[DATA EXCERPTS Boundary: Start]

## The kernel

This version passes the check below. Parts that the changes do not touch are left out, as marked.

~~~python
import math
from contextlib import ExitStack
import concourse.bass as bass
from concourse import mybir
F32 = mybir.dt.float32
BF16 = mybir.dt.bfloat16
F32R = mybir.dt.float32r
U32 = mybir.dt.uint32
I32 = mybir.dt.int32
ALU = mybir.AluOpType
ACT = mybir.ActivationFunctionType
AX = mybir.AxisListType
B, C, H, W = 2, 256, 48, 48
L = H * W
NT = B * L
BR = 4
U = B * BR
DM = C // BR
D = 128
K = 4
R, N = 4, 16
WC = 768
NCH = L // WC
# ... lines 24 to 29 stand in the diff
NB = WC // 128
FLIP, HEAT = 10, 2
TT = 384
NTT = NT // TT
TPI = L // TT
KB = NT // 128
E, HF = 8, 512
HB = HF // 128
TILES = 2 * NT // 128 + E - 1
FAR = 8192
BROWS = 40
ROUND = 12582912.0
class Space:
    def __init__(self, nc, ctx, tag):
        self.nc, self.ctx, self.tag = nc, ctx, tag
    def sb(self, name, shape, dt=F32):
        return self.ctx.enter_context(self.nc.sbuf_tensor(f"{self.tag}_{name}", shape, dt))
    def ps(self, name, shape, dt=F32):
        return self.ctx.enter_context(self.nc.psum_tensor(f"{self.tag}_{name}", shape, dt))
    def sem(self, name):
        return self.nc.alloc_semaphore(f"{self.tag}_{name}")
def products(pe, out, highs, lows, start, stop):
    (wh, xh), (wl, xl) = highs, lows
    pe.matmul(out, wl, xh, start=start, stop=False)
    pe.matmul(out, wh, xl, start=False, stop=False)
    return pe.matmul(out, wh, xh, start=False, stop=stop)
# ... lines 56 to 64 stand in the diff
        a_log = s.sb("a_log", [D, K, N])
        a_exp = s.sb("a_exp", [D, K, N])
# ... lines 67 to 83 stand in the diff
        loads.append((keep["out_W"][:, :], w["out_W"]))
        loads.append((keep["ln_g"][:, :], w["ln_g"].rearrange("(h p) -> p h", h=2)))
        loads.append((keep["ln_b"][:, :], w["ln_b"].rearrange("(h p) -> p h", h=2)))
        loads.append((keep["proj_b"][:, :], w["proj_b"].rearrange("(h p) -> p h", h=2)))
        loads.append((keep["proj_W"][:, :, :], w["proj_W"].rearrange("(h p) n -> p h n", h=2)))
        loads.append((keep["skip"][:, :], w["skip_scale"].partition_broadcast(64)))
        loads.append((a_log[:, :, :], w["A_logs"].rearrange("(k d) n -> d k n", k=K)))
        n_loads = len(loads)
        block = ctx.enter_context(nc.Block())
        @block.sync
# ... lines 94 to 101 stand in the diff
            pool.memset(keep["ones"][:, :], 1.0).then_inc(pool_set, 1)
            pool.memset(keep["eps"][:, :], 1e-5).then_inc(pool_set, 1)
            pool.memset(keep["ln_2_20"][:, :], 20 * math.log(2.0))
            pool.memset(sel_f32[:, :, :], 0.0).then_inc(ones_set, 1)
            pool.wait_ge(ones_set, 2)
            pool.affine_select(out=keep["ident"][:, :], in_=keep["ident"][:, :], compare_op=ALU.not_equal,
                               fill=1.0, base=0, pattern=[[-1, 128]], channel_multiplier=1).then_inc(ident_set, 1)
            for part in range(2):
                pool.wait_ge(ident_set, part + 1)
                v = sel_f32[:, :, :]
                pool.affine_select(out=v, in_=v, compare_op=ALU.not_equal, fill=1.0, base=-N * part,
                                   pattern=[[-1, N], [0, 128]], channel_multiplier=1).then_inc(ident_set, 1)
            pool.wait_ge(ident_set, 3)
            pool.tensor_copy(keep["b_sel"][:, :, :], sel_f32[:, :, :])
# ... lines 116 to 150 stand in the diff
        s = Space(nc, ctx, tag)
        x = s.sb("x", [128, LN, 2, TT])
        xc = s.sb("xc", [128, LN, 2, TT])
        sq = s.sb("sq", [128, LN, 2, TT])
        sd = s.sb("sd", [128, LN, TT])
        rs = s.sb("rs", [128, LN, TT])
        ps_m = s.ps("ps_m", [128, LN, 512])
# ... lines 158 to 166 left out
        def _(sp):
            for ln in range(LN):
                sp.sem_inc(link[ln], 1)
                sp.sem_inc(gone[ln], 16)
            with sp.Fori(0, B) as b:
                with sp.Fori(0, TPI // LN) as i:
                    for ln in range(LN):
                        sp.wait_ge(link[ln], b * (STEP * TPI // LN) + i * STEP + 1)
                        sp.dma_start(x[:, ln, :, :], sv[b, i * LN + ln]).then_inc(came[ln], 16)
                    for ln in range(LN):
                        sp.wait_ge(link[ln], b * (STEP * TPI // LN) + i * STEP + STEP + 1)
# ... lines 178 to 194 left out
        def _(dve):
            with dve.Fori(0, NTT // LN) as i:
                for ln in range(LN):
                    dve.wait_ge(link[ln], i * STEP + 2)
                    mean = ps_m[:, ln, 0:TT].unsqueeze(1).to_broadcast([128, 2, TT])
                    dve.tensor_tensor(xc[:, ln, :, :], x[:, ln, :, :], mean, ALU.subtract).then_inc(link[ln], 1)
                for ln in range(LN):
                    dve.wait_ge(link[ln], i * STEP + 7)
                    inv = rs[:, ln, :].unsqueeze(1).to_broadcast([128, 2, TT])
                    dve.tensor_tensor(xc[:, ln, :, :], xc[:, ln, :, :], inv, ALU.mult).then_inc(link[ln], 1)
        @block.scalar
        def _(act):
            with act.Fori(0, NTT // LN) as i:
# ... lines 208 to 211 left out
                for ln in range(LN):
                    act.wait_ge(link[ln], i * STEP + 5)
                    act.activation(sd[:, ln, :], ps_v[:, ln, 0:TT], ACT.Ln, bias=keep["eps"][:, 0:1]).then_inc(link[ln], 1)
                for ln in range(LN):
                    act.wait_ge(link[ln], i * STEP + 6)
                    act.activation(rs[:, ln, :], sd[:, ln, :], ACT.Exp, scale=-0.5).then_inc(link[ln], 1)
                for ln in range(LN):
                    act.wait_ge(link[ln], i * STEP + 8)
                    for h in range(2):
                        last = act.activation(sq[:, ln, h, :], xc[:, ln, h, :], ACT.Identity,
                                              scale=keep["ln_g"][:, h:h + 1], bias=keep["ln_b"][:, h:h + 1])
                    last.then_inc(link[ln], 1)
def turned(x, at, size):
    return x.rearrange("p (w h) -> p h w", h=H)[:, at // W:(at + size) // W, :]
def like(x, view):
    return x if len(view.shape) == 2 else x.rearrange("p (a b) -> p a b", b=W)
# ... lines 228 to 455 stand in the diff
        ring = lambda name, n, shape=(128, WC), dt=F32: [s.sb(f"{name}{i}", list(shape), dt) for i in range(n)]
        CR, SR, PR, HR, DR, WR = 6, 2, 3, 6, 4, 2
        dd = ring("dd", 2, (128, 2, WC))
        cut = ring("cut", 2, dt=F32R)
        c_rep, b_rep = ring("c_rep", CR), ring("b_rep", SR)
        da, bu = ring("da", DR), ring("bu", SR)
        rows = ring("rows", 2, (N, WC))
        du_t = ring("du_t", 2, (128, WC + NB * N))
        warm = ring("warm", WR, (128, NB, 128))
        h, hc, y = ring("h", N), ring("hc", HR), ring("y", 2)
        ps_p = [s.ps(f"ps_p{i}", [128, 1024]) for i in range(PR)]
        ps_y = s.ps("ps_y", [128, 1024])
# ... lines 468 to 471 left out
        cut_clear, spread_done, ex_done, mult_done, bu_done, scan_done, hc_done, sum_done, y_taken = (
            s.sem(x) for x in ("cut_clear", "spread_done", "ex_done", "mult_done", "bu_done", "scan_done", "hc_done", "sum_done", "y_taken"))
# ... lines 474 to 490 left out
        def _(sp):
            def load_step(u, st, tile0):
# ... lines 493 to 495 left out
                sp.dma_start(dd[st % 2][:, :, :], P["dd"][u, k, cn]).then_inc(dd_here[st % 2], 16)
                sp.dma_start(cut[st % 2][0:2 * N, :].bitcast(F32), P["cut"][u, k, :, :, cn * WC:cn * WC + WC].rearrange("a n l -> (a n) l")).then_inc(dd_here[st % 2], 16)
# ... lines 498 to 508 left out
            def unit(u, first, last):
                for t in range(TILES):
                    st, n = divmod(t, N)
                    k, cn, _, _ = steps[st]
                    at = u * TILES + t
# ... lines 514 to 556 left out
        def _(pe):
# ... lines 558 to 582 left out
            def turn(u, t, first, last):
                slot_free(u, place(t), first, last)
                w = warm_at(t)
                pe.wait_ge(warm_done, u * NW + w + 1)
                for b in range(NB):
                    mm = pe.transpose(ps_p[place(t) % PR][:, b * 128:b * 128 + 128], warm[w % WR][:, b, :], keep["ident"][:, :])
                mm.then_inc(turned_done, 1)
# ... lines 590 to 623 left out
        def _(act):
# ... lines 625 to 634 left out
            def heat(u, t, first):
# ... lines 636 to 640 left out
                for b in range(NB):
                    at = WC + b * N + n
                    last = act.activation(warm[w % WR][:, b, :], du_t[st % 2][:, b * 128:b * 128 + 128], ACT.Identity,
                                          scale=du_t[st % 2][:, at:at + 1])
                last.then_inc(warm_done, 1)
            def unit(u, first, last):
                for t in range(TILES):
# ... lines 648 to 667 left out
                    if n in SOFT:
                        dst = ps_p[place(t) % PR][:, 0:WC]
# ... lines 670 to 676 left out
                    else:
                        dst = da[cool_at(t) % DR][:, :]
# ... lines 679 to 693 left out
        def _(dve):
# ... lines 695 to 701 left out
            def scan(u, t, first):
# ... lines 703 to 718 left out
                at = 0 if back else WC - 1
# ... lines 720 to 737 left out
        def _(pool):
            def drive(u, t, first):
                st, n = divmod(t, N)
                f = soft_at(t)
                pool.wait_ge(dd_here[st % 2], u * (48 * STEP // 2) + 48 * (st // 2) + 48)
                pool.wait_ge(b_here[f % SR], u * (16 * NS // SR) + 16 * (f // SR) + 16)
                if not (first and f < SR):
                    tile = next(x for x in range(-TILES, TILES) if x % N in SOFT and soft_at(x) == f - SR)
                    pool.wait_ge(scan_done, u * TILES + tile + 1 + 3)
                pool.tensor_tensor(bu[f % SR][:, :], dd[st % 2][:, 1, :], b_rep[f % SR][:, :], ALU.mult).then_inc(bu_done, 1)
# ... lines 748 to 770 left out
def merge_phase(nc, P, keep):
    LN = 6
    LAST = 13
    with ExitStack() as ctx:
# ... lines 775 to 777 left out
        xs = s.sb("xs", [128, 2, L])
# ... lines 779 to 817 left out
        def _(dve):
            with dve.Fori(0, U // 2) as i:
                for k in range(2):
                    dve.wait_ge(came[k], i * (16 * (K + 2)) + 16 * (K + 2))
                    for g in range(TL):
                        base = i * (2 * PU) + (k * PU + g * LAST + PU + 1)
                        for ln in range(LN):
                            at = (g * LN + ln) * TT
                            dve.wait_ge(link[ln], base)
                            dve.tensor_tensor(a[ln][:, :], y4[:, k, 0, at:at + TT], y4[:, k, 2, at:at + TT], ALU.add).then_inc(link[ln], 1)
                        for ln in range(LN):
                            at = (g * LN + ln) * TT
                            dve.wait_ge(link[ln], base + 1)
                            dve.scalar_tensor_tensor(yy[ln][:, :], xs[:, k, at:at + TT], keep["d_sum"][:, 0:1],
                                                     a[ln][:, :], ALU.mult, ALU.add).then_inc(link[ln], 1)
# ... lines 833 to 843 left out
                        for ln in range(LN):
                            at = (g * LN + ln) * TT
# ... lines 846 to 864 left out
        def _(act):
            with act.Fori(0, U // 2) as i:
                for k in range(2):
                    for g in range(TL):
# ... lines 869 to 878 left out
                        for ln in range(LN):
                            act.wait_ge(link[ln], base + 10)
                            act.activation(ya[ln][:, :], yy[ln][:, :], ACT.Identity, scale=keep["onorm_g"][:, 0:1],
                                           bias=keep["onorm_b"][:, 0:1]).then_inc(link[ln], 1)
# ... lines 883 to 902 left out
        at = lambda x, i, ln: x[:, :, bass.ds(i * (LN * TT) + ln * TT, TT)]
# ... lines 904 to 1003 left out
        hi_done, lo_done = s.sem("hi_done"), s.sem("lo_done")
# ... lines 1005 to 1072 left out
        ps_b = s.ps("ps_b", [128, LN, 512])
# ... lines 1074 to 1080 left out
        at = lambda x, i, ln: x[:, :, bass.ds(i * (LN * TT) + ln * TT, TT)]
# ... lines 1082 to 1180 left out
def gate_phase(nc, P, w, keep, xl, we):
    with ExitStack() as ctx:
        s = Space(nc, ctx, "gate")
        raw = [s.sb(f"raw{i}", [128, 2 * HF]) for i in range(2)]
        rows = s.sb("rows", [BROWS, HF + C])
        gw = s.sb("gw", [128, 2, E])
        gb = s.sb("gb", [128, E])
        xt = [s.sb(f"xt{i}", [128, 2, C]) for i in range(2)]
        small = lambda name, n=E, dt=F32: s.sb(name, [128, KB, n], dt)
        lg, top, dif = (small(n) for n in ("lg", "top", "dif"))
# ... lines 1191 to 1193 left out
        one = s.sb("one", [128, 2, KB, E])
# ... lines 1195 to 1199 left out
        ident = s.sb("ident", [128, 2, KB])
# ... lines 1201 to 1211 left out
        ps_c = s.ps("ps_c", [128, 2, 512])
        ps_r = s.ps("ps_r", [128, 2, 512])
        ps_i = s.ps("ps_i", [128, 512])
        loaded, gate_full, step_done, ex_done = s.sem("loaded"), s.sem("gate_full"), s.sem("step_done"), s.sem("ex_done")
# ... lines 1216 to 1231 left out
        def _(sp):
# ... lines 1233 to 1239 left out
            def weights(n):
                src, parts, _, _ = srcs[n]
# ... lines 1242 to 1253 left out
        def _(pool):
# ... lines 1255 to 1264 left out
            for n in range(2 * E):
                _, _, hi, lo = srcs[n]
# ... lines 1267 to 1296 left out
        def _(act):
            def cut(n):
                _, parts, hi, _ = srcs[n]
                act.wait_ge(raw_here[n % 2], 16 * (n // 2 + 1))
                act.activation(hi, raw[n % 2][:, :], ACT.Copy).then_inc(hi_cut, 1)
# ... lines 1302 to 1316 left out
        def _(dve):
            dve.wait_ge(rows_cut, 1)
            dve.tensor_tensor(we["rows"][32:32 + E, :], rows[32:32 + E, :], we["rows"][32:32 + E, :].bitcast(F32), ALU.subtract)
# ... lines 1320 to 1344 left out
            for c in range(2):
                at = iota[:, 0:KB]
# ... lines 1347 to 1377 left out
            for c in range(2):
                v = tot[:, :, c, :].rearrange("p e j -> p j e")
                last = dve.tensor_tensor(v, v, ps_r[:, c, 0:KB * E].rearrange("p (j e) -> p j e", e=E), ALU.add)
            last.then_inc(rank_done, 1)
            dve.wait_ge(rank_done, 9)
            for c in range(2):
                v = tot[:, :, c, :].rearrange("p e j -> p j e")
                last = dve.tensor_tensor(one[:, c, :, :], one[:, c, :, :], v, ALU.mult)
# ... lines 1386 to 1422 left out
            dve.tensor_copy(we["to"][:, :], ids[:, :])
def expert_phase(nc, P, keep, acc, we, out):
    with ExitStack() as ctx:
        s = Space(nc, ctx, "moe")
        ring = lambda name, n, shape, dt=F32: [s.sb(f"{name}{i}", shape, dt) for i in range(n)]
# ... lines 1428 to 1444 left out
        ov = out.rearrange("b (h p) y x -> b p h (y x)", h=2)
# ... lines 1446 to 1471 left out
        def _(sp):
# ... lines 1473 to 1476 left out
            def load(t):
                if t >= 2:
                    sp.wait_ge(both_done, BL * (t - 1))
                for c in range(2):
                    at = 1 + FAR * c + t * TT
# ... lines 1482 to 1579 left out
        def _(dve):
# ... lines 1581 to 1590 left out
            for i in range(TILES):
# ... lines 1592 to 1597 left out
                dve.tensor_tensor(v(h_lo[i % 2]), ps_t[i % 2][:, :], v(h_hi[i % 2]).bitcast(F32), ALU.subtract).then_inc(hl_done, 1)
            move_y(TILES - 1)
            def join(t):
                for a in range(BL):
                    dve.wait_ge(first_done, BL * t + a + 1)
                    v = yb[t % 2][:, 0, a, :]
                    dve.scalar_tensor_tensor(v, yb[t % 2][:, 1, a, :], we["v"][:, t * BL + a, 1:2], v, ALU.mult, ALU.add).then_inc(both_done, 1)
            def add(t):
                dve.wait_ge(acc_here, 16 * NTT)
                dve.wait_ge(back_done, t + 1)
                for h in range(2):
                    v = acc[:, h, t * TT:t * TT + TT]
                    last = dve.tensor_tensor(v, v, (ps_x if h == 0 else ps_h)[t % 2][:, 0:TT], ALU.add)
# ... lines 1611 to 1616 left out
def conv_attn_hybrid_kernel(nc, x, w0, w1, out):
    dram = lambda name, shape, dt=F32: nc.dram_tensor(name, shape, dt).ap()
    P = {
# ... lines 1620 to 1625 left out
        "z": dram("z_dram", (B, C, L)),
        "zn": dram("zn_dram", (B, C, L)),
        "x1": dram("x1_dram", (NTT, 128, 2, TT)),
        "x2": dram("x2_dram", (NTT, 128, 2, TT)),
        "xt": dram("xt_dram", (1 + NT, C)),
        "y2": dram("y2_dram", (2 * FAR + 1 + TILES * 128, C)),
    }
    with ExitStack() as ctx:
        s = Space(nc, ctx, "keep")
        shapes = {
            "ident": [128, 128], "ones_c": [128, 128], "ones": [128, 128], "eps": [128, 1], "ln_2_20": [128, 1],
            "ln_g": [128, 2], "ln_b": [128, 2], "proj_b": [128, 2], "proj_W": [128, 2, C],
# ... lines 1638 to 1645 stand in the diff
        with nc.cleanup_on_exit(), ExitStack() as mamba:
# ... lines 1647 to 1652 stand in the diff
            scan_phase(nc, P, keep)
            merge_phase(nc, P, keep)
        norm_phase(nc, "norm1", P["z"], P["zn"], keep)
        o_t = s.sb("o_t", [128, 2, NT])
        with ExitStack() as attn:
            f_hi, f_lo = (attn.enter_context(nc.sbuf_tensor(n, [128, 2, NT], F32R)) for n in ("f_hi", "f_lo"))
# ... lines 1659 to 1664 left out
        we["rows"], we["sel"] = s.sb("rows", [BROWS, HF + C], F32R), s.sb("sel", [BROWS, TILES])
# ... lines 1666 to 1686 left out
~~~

[DATA EXCERPTS Boundary: End]

### EXERCISE OBJECTIVE
Every line above that holds the string "from" should be returned.

### RESPONSE FOR THIS EXERCISE
from contextlib import ExitStack
from concourse import mybir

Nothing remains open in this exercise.